Иван Васильевич смутился.

— Не особо. То не надобно мне.

— Во-о-о-т, — развёл я руками. — На костях посчитал, и буквами записал. Не ладно так.

— А как надо? — спросил царь и покачал головой. — Вот вы греки… Горазды на выдумки. Он у тебя, Михал Петрович, точно — Пифагор. Сказывай далее, отрок.

Я подошёл к счётной доске, специально принесённой для экзамена, и написал:BI.B=ДК.

— Вот — двенадцать помножить на два, получится — двадцать и четыре. Без костного счёта не посчитать. А если записать индийскими цифрами, то всё станет просто и поятно.

Я написал: 12.2=24.

— Это — десятки, это — единицы. На это указывает порядок расстановки.

Царь смотрел на доску ничего не понимая, а вот дед заинтересовался.

— Ну-ка, ну-ка, — проговорил он. — Эту цифирь я знаю. Приходил в Кафу купец из тех мест. Мы тогла с посольством там были, великий государь. Ну и торговали маленько. Вот он так записывал. Считал и писал сначала по-своему, а потом по-нашему. Сходилось. А ты, значит и это усвоил? Вот шельмец!

Дед восторженно разулыбался.

— Так ладно… Если эту цифирь вставить в таблицу Пифагора, вообще всё будет понятно. Вот…

Я написал: 1,2,3,4,5 по-горизонтали и то же самое по вертикали, а в точках пресечении цифр их произведение.

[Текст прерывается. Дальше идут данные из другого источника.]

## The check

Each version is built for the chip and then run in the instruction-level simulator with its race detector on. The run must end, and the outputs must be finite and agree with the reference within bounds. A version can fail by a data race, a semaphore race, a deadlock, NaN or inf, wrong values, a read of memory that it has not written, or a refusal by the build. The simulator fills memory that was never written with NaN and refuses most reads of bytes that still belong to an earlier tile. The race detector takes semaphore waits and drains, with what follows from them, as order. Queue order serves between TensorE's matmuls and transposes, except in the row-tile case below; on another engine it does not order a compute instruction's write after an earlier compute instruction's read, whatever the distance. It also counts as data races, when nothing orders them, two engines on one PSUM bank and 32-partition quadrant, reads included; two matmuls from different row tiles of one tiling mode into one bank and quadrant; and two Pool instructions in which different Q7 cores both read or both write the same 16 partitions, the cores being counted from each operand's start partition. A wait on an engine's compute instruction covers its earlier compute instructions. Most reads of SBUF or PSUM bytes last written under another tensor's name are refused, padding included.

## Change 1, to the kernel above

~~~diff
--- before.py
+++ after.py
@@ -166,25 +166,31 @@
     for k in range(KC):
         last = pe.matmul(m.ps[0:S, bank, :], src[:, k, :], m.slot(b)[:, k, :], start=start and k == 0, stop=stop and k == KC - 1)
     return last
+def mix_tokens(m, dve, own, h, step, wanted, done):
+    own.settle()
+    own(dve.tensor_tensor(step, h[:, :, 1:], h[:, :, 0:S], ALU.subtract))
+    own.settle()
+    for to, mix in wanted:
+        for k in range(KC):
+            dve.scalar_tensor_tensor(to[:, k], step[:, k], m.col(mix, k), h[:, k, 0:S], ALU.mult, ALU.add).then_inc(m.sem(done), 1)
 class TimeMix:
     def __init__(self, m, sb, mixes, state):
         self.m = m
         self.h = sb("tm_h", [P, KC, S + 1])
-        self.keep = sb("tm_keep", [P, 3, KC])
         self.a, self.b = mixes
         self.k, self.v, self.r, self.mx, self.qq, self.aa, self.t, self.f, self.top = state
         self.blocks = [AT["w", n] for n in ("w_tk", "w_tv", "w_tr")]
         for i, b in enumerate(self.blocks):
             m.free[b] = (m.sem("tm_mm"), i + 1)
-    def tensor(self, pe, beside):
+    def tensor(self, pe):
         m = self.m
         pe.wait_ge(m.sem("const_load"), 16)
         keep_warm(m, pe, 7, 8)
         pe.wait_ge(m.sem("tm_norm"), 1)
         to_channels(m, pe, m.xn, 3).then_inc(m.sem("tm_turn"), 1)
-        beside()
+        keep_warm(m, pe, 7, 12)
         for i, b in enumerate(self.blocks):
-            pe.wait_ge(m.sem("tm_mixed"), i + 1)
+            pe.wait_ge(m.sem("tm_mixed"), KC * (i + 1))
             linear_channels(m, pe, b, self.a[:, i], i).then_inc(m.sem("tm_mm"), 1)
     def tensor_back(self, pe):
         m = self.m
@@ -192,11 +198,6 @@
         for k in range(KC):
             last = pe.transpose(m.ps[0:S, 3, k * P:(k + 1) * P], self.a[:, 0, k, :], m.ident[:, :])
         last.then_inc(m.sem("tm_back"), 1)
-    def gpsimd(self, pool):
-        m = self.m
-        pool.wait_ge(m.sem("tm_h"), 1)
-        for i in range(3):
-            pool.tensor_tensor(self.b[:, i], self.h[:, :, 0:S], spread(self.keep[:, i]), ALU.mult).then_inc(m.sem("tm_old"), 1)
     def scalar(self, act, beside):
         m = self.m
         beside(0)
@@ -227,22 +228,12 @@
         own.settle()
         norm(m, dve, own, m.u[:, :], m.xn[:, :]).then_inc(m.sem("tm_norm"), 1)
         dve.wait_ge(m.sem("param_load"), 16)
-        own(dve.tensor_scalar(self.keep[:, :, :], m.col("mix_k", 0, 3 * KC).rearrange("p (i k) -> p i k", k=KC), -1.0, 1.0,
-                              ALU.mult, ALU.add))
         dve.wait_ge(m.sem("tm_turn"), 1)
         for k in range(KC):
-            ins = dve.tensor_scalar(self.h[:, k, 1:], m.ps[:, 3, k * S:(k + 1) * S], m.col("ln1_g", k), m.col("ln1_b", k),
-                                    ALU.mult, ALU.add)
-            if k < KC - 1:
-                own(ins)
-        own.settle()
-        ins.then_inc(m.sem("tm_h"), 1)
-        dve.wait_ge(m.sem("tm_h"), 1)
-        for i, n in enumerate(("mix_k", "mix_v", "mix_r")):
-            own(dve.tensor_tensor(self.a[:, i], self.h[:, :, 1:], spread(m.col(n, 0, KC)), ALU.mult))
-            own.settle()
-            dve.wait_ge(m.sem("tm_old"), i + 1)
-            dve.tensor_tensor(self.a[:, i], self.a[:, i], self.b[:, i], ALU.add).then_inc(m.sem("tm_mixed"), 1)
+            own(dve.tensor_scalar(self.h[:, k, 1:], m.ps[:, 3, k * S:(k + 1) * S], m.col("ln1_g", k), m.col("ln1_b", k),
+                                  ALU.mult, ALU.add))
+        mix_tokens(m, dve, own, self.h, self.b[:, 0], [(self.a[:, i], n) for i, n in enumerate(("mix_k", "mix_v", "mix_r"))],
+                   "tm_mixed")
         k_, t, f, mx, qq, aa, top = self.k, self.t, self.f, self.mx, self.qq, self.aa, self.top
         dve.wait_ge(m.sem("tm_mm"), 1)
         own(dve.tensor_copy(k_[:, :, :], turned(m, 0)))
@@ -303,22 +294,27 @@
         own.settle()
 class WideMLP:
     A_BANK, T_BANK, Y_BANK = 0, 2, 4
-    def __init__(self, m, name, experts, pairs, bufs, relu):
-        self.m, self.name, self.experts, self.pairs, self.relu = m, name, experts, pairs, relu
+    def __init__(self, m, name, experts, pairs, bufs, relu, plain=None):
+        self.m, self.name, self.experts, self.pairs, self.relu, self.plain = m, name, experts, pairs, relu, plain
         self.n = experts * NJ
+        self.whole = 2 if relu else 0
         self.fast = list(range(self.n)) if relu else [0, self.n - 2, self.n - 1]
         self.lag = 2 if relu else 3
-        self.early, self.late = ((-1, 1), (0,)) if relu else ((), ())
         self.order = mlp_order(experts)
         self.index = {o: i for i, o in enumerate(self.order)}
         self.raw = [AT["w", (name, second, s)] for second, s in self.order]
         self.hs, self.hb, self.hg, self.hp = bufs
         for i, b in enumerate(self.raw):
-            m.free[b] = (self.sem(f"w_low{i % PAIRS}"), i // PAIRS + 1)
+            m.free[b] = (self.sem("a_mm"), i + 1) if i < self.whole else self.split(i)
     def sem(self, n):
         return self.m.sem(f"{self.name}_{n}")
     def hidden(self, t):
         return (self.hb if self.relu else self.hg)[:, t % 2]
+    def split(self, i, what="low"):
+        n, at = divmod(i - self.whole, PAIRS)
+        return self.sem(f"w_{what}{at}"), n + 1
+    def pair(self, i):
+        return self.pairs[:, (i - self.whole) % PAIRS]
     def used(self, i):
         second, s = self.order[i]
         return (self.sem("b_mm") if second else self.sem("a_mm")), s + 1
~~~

— Вот и всё. Легко, да? — спросил я.

Иван Васильевич и Михаил Петрович переглянулись.

— Охренеть, — сказал дед.

— Тут даже ко мне, кажется, дошло, — медленно проговорил царь. — Подрастёт мой Фёдор, тебе отдам в ученики.

— А сколько ему сейчас лет?

— Э-э-э, — задумался государь, что-то считая в уме. — Четыре вот в мае исполнилось. Старшему Ивану семь лет в марте исполнилось. А тебе, малой?

— Зимой восемь стукнуло.

— О как! Силён! И значит, ты эти листы исписал? — спросил царь, пытаясь отойти от непонятной ему математики.

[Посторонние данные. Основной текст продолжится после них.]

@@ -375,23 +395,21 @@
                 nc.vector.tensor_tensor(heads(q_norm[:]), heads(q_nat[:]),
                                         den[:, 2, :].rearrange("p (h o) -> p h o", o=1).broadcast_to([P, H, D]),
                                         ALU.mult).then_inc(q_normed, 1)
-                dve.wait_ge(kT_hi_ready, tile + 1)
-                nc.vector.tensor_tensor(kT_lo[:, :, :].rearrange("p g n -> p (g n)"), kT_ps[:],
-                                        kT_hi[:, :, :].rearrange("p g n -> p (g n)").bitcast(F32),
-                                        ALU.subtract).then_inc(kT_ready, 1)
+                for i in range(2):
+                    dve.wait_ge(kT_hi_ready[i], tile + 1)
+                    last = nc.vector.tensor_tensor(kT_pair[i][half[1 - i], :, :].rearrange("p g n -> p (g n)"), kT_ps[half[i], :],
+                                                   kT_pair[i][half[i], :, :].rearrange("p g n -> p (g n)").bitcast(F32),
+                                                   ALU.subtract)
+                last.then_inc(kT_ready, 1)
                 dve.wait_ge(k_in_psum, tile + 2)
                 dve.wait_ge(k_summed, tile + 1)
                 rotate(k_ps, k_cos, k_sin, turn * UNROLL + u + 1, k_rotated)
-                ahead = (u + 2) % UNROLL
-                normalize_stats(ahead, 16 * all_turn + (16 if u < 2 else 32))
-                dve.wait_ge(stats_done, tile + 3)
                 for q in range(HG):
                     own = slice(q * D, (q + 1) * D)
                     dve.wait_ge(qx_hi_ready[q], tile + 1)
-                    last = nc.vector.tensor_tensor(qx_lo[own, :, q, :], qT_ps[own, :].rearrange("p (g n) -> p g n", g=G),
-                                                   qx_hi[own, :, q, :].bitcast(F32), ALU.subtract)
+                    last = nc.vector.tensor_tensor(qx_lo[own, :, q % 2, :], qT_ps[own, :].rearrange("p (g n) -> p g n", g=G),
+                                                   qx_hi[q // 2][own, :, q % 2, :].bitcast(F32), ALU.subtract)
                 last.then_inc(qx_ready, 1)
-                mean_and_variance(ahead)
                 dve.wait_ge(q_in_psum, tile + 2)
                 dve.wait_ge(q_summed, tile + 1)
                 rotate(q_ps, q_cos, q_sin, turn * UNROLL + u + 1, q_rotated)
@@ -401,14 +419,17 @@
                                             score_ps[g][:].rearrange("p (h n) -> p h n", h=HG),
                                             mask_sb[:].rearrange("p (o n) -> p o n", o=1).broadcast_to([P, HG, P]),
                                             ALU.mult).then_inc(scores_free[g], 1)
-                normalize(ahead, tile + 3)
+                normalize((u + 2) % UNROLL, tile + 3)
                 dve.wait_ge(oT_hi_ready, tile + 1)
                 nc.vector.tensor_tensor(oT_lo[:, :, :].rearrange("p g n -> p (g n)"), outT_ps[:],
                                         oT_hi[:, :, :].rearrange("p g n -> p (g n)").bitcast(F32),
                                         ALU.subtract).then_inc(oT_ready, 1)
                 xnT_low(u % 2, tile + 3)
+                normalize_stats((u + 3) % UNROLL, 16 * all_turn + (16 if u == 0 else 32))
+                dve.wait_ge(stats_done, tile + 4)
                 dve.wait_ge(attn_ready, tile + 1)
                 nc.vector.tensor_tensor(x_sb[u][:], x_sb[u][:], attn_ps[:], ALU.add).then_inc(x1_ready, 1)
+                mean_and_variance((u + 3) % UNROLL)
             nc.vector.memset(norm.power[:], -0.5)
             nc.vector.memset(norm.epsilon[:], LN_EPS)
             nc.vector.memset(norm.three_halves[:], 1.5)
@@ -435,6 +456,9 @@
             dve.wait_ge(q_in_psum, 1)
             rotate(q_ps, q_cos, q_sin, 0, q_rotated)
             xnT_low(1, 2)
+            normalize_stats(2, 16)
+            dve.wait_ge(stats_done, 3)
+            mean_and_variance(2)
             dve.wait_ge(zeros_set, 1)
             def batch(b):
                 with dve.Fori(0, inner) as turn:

— Так и есть, — кивнул головой я.

— Кто надоумил?

— Само пришло. Вот деда не даст солгать.

— Ховрины не лгут, — сказал дед и поправился. — Не лгут Московским царям.

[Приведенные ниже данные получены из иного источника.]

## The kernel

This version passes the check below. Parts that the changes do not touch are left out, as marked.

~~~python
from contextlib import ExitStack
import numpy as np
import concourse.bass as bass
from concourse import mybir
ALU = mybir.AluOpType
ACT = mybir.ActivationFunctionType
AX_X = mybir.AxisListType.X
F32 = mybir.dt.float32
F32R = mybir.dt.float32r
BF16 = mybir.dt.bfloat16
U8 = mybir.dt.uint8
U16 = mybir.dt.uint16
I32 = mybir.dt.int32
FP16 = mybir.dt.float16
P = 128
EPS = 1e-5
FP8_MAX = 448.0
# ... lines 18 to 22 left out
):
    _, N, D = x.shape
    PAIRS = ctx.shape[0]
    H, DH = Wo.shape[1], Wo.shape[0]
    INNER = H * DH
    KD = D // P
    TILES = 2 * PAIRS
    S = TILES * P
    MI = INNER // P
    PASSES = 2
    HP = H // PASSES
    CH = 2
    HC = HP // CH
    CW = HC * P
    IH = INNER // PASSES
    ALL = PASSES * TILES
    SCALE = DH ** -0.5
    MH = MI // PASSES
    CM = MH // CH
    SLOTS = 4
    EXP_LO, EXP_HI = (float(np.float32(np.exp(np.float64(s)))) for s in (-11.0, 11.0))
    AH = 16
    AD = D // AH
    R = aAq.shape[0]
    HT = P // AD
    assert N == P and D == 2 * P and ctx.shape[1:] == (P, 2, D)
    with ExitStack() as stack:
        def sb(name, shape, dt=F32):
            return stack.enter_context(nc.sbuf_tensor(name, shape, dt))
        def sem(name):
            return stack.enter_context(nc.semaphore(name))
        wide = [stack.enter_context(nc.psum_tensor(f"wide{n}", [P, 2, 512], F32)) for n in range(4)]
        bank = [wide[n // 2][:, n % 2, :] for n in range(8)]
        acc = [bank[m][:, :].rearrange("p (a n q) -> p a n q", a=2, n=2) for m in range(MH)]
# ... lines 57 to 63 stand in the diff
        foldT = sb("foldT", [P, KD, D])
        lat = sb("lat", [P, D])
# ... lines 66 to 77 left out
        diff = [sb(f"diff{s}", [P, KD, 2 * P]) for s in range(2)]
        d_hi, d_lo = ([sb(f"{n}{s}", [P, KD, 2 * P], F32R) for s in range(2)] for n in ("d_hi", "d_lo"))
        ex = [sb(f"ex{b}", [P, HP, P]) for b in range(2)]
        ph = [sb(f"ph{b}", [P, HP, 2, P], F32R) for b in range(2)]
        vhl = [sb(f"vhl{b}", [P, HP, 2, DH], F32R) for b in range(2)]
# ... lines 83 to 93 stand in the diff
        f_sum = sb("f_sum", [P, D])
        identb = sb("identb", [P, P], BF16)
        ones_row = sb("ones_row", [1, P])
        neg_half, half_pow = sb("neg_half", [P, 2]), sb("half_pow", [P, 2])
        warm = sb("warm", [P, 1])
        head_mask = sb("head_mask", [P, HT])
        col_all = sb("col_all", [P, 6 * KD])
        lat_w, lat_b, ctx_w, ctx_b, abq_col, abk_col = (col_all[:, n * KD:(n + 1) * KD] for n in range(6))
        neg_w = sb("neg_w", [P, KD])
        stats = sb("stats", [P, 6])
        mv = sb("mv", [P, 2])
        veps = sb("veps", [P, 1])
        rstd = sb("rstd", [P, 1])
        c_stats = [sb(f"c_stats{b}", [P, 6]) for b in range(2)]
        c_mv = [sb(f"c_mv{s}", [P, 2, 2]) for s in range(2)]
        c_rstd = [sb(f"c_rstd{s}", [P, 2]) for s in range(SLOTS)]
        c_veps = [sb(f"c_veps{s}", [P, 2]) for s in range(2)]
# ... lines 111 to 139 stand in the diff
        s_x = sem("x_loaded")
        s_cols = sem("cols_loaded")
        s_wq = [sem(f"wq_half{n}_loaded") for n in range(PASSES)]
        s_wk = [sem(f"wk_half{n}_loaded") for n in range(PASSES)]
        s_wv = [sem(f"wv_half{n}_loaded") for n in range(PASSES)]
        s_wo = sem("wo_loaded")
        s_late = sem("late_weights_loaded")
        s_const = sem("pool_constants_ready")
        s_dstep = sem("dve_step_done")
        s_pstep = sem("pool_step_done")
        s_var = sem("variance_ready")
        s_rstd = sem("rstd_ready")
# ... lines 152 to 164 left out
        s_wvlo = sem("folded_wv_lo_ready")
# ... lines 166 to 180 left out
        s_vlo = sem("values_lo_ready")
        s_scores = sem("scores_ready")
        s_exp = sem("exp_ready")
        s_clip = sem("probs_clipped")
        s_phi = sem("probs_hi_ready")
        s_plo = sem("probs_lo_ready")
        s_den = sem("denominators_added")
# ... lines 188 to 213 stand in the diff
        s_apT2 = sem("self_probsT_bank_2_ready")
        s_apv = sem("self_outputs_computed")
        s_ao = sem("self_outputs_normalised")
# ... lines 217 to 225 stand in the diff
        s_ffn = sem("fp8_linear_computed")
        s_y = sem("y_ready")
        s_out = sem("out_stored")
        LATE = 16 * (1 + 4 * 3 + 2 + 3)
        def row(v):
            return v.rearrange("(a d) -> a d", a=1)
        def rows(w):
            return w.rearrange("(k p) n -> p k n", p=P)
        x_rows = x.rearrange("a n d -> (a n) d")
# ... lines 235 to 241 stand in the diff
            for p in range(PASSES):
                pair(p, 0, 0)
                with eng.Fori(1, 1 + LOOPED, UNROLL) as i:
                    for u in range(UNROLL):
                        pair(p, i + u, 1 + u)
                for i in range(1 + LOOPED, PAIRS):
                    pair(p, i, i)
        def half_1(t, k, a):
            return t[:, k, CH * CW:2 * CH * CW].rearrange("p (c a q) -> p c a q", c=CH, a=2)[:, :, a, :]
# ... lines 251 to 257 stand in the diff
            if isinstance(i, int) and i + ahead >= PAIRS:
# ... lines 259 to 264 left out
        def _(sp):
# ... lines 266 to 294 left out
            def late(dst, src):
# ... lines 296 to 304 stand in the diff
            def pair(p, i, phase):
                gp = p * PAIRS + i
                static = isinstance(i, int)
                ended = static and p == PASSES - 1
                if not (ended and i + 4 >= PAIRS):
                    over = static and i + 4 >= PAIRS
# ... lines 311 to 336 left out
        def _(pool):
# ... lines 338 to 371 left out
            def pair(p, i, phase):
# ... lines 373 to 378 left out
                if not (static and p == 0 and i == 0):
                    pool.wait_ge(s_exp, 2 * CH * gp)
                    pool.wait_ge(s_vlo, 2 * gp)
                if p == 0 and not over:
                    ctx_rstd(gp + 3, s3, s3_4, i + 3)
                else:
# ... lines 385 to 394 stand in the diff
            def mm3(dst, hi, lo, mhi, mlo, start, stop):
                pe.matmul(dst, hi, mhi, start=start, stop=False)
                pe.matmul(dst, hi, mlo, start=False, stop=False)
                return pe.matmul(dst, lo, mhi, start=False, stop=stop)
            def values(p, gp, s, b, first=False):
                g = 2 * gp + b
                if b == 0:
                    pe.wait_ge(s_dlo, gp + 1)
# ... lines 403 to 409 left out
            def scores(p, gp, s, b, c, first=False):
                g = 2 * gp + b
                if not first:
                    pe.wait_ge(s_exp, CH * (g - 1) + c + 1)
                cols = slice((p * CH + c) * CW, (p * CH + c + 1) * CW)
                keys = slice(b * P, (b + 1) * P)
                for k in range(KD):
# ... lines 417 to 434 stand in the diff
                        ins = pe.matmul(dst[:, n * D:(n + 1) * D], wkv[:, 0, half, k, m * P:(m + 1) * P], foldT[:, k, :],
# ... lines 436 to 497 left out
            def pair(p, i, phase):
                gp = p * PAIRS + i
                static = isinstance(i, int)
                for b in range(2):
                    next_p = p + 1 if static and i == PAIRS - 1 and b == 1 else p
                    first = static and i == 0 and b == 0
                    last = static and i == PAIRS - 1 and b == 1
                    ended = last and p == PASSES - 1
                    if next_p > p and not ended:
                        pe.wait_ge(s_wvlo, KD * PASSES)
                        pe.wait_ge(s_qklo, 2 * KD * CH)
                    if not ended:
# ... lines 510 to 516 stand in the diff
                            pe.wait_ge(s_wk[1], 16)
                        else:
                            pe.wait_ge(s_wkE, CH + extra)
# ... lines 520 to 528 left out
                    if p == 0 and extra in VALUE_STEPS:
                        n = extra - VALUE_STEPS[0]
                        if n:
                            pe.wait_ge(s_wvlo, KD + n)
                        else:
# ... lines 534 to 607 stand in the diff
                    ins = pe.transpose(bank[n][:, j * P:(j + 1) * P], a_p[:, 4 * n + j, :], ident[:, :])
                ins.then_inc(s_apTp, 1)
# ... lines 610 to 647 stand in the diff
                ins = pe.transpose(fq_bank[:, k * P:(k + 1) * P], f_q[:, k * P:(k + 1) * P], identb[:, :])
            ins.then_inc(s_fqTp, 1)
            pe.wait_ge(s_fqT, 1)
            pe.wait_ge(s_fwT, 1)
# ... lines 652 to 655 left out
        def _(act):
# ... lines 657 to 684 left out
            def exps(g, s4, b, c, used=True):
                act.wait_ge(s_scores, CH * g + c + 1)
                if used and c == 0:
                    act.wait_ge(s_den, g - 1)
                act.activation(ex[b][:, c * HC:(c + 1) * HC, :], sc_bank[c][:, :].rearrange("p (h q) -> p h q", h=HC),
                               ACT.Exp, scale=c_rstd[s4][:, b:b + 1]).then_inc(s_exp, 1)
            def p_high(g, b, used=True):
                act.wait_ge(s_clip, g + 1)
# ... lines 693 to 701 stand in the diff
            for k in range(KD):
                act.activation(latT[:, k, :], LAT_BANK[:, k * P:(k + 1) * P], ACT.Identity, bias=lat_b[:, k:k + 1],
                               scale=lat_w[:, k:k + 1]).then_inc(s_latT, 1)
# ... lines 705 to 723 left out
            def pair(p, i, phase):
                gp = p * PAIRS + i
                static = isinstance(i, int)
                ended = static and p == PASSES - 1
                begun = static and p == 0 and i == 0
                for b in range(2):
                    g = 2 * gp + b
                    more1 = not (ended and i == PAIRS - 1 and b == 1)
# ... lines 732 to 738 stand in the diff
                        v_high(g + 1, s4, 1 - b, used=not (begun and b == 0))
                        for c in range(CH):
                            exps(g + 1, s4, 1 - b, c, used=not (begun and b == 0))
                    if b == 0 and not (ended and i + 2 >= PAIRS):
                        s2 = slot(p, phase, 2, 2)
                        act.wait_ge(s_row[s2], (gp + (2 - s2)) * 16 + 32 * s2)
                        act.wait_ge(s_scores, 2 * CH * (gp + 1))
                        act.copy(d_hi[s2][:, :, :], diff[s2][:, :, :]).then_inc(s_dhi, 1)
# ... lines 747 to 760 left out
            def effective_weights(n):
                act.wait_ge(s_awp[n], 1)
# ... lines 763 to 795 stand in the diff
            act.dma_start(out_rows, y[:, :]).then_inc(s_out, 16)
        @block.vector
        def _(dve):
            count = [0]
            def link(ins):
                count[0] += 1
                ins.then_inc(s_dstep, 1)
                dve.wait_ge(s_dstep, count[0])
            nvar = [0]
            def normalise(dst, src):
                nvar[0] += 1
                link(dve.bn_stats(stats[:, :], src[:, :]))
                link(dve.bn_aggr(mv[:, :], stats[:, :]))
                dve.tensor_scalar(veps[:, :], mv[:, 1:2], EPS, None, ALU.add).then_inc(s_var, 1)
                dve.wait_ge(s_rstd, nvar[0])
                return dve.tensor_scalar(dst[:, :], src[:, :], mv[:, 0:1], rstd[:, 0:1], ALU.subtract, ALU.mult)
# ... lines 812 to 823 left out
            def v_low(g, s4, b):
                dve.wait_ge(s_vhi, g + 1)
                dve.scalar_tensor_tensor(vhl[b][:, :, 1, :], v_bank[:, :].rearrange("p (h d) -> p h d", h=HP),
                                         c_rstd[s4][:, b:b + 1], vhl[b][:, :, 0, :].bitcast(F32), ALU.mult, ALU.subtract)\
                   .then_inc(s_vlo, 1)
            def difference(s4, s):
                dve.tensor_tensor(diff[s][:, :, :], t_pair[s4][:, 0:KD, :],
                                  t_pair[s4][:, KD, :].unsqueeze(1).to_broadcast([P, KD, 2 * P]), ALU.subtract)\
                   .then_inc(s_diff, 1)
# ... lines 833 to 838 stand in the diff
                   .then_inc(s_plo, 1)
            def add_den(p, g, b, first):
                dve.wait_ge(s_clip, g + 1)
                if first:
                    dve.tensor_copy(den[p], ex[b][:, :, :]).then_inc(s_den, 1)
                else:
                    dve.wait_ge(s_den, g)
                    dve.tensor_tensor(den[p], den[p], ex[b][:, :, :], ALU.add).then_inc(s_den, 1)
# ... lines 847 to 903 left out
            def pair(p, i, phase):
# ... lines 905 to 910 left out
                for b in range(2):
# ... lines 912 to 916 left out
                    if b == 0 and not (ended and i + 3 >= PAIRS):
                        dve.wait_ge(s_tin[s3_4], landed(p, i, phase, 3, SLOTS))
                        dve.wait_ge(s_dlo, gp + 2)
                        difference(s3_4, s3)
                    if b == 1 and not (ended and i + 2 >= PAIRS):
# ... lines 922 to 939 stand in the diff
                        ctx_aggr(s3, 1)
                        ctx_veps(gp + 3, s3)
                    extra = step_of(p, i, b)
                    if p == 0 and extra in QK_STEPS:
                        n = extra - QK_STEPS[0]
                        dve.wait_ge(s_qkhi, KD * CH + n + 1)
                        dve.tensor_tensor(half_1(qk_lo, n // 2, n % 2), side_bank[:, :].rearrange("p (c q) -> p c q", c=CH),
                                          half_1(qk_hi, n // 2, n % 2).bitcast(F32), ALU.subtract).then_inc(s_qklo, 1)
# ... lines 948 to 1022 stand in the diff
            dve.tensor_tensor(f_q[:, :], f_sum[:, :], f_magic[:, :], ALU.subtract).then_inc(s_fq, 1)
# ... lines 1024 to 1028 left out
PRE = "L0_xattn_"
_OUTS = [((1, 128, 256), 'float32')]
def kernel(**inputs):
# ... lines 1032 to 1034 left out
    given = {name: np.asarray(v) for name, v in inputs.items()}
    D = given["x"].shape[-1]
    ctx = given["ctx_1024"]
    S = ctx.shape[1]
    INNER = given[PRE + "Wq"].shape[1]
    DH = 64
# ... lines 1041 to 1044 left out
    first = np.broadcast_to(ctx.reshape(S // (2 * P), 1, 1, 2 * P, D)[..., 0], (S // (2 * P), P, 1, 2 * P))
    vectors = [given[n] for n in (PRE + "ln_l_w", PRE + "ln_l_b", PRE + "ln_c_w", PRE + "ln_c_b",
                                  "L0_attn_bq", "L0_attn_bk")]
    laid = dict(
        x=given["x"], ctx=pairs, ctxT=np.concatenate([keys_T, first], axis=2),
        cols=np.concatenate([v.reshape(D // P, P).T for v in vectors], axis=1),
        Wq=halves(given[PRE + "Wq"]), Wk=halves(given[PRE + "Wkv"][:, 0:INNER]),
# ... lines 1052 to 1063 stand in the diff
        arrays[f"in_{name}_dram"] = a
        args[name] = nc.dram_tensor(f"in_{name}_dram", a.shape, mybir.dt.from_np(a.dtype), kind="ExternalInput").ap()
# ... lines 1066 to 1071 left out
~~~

— Потому, что клятву верности давали, но он-то не давал.

Царь улыбнулся хитро сощурившись.

— Я русский, а значит верен тебе.

Царь вдруг помрачнел, словно на него нашла туча и покачал головой.

— Не все так думают. Нет у нас такого понятия, — верность государству по рождению. Уходят князья и бояре в Литву вместе с дружинами. И какие князья и бояре⁈ Обласканные! Эх!

Иван махнул рукой, резко встал с кресла и вскрикнул от боли, схватившись обеими руками за поясницу.

— Ох-о-хо… Вот беда-то.

Он, оставаясь в чуть наклонённом вперёд положении, попытался сесть в деревянное кресло обратно, но я шагнул вперёд и придержал его за локоть.

— Великий государь, позволь помочь⁈ — спросил я.

— Чем ты поможешь, отрок?

— Я пчёл принёс. Видел, как знахарь на торжище пчёлами лечил. Он скрывал, да я подсмотрел. Помнёт-помнёт болезному спину, а сам из плошки пчелу вынет за крылья, да приставит к спине. А она и ужаль… И всё лечение.

— И сразу проходит? — удивился царь.

— Не сразу. Но многие приходили и вспоминали прошлые случаи и говорили, что тогда помог, помоги и сейчас.

— Ты, что, пчёл принёс?

— Принёс.

— А зачем они тебе?

— Так, тебя, государь, лечить. Деда сказал, что у тебя поясницу прихватило, а я и вспомнил про пчёл. Вспомнил и побежал в сад. Там пчёл полно.